After wet processing, all tested ribbed knit samples are thinner, have a higher bulk density, and lower porosity (Table 3). At the same time, rib knitwear samples made of lyocell fibers have a lower average bulk density (0.22 ± 0.01 g/m3) and a higher average total porosity (85.53 ± 0.82%) compared to knitted fabrics made of viscose fibers (0.33 ± 0.08 g/m3 and 78.26 ± 5.64%, respectively), making them more comfortable to wear in direct contact with the skin.
Figure 2 shows that the percentage increase in bulk density after wet processing is greater for the viscose knit samples (20.31–75.75%) compared to the lyocell knit samples (5.92–26.81%). There is also a lower percentage decrease in bulk density for lyocell knitwear (up to 3.76%) compared to viscose knitwear (up to 14.27%). This indicates greater stability and uniformity in the structure of rib knits made from lyocell fibers compared to viscose knits, which can also be associated with a more uniform structure, surface, and cross-sectional shape of lyocell fibers.

3.1.2. Areal Density, Wale and Course Density, and Stitch Density of Rib Knits

In dry relaxed samples of viscose and lyocell rib knits, different values of areal density were obtained within the same set of knits (Table 3 (2nd part)), with the highest value of areal density found in knits made of viscose, lyocell, and cotton ring-spun yarns, which also have the highest surface hairiness (Table 2). After wet processing and full relaxation of the knitted fabric, the areal density of the samples changes. From the results shown in Table 3 (2nd part), it can be seen that it depends directly on the change in the wale and course density of the rib knitted fabrics as well as the irregularity of the yarns, which is greatest for open-end rotor yarns (Table 2). This is reflected in the highest values of areal density recorded for wet-processed viscose and lyocell knitted fabric samples produced from rotor-spun yarns, which also show a percentage increase in areal density compared to the same dry relaxed knitted fabric samples (13.56% and 8.69%), as shown in Figure 3. The areal density of other samples of ribbed knits in the viscose and lyocell series is reduced by wet processing, with only minimal percentage changes recorded for knitted fabrics made from air-jet spun yarns (Figure 3). The areal density of wet processed viscose and lyocell sets is, on average, lower than the areal density of the cotton reference knitted fabric (154.7 ± 14.7 g/m2, 148 ± 5.9 g/m2 and 177.2 g/m2 respectively), with the areal density and thickness of the cotton rib knit increasing after wet processing (Table 3).
The wale density of dry relaxed rib knits varies and is between 18/cm and 22/cm for viscose knits, and between 19/cm and 20.5/cm for lyocell knits. In the dry relaxed rib knits, all viscose knit samples and the reference cotton sample had the same value for course density (12.5/cm), while in the lyocell knitted fabrics, the course density was 12/cm for samples produced from ring-spun yarns and 13/cm for samples produced from open-end rotor and air-jet spun yarns. After wet processing, the rib knit wale density generally decreases, except for viscose knit samples made from open-end rotor-spun yarns, where it remains the same, and lyocell knit samples made from open-end rotor-spun yarns, where it increases per unit length. In this context, the course density of rib knitted fabrics generally increases but remains the same for the RI-Cv, RO-Cly, and AI-Cly knit samples, which consequently leads to different dimensional changes in rib knits and different values of stitch density (Table 3 (2nd part)). It should be noted that stitch density/cm2 generally increases, while a decrease was observed only in the RI-Cv and AI-Cly knit samples. The smallest decrease in stitch density of rib knits after wet processing was observed in lyocell knits made from air-jet yarns (only −2.6% of the wale density), indicating the best structural stability of this knitted fabric (Figure 3).
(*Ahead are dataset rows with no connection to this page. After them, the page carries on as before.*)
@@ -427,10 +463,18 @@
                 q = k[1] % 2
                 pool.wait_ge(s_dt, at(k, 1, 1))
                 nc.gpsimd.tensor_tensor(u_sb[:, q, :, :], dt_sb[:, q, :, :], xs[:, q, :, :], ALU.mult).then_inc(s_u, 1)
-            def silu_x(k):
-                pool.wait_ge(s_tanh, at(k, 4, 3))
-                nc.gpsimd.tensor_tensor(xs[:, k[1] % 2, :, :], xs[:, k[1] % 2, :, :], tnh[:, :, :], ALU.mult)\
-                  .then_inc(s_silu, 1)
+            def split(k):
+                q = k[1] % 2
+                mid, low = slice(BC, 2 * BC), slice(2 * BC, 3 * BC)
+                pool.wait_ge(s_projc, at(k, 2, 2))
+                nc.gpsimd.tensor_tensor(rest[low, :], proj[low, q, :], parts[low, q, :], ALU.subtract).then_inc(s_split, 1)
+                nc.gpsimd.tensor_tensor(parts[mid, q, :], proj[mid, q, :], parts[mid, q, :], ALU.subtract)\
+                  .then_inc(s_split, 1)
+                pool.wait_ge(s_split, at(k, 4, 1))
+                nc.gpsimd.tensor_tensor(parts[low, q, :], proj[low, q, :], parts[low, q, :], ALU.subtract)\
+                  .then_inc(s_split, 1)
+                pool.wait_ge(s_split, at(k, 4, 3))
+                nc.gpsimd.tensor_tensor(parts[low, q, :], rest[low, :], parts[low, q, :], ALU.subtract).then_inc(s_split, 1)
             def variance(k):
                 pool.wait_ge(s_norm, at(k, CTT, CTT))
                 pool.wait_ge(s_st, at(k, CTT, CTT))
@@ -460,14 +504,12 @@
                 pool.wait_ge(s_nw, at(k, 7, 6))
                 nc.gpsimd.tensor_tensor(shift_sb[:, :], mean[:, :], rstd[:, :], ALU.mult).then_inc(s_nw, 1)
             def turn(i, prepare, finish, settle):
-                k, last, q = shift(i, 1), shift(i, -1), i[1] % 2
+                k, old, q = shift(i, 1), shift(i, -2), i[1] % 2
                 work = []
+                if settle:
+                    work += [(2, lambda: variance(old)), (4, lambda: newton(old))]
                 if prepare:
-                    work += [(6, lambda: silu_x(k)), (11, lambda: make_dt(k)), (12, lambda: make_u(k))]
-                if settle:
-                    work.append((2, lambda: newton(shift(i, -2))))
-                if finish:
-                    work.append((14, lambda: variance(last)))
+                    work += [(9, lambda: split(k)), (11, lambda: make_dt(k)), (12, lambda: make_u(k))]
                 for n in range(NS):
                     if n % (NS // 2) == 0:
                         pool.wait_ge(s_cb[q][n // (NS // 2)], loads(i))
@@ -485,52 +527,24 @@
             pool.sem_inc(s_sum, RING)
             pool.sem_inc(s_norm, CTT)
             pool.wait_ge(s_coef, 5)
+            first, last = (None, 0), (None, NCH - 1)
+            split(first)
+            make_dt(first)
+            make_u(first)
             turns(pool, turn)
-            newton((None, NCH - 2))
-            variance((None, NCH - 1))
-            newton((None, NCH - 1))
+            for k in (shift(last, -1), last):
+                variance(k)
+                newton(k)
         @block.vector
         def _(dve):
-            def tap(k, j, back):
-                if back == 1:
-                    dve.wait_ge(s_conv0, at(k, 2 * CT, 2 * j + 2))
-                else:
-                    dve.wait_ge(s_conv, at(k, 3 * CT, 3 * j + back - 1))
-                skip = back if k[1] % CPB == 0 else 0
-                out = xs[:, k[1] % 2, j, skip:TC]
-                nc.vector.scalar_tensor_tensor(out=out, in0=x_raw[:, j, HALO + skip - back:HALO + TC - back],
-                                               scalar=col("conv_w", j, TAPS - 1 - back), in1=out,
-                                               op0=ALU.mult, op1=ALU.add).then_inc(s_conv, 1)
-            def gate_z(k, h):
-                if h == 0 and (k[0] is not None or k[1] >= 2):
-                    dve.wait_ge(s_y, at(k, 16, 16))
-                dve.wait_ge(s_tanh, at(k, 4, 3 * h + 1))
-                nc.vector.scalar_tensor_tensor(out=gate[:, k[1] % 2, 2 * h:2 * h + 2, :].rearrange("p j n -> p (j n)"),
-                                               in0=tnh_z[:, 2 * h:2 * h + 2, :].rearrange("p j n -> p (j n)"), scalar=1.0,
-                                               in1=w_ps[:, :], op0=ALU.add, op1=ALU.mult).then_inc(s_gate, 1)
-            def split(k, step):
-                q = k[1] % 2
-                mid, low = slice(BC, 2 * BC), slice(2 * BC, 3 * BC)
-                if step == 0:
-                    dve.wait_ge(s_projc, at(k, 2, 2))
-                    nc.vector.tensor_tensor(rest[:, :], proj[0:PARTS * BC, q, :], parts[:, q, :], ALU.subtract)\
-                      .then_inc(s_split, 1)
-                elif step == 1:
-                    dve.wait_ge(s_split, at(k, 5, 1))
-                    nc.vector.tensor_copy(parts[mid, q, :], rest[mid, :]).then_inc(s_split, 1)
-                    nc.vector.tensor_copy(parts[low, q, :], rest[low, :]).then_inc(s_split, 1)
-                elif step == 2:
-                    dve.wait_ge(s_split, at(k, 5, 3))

3.2. Wearing Properties Evaluation of Rib Knits

3.2.1. Air Permeability and Moisture Absorbency of Rib Knits

The results for air permeability and moisture absorbency of dry relaxed and wet processed 1 × 1 rib jersey fabrics are shown in Table 4. In a warm and humid environment, better breathability and moisture absorption lead to a pleasant state of psychological and physical harmony of the person with the underwear-body microclimate [33].
Despite the fact that air permeability is primarily related to the size and number of pores in the fabrics [33], there is a noticeable dependence on the areal density, stitch density of the rib knit structure (discussed in the previous Section 3.1.2.), and the type of yarn used for manufacturing. Therefore, Figure 3 shows the percentage change in air permeability, stitch density, and areal density of the tested rib knit fabrics after wet processing relative to the dry relaxed values.
Table 4 shows that in the dry relaxed viscose and lyocell rib knit samples, different values for air permeability were found within the same set of knits—with the lowest values in knits with the highest areal density (Table 3 (2nd part)) made from ring-spun yarns with the highest surface hairiness (Table 2), and the highest values in knits made from open-end rotor-spun yarns with the highest overall irregularity. On average, dry relaxed lyocell rib knitted fabrics exhibited better air permeability (92.70 ± 23.39 dm3/min cm2) than viscose knitted fabrics (85.89 ± 24.03 dm3/min cm2) made from ring, open-end rotor, and air-jet yarns, and than reference cotton knitted fabrics (49.64 dm3/min cm2).
After wet processing, the air permeability of the rib knit samples changes, whereby for the same set of knits on average it decreases. At the same time, lyocell rib knits still show better air permeability (75.25 ± 1.76 dm3/min cm2) compared to viscose knitted fabrics (67.28 ± 6.75 dm3/min cm2) produced from different types of yarns, and to the reference cotton knits (28.45 dm3/min cm2). Despite the reduction in the dispersion of the results (standard deviation) within the set of knits made of viscose and lyocell fibers, the changes are not unequivocal. As the areal and stitch density of wet processed rib knitted fabrics made from open-end rotor yarns increase, their air permeability decreases (31.24% for Cv and 35.47% for Cly) (Figure 3), as does that of knitted fabrics made from air-jet spun yarns. In contrast to cotton, the air permeability of rib knitted fabrics made from viscose and lyocell ring-spun yarns increases (10.77% and 27.96%, respectively), primarily due to a significant reduction in the areal density of these knit samples (Figure 3).
Despite the fact that they are all made of cellulose, viscose rib knits showed, as expected, better ability to absorb moisture than lyocell and cotton samples, due to differences in fiber structure and regain (Table 4). At the same time, the dry relaxed set of viscose samples produced from ring, open-end rotor and air-jet yarns had an average absorbency of 10.01 ± 1.12% compared to lyocell (9.09 ± 0.37%) and reference cotton knits (5.78%). It should be noted that the lyocell rib knit made from air-jet spun yarns was found to have a higher absorption capacity of the structure compared to other lyocell samples (9.60%). This indicates greater internal accessibility, which may be related to a more uniform fiber and yarn surface morphology, as well as the highest value of overall porosity found (Table 3). Due to the full relaxation of the knitted fabric, there were only minimal changes in the absorbency of the wet processed samples—for viscose in the range of—0.69% to 2.89%; for lyocell, up to −1.88%; while an increase of 5.02% was recorded for the cotton reference.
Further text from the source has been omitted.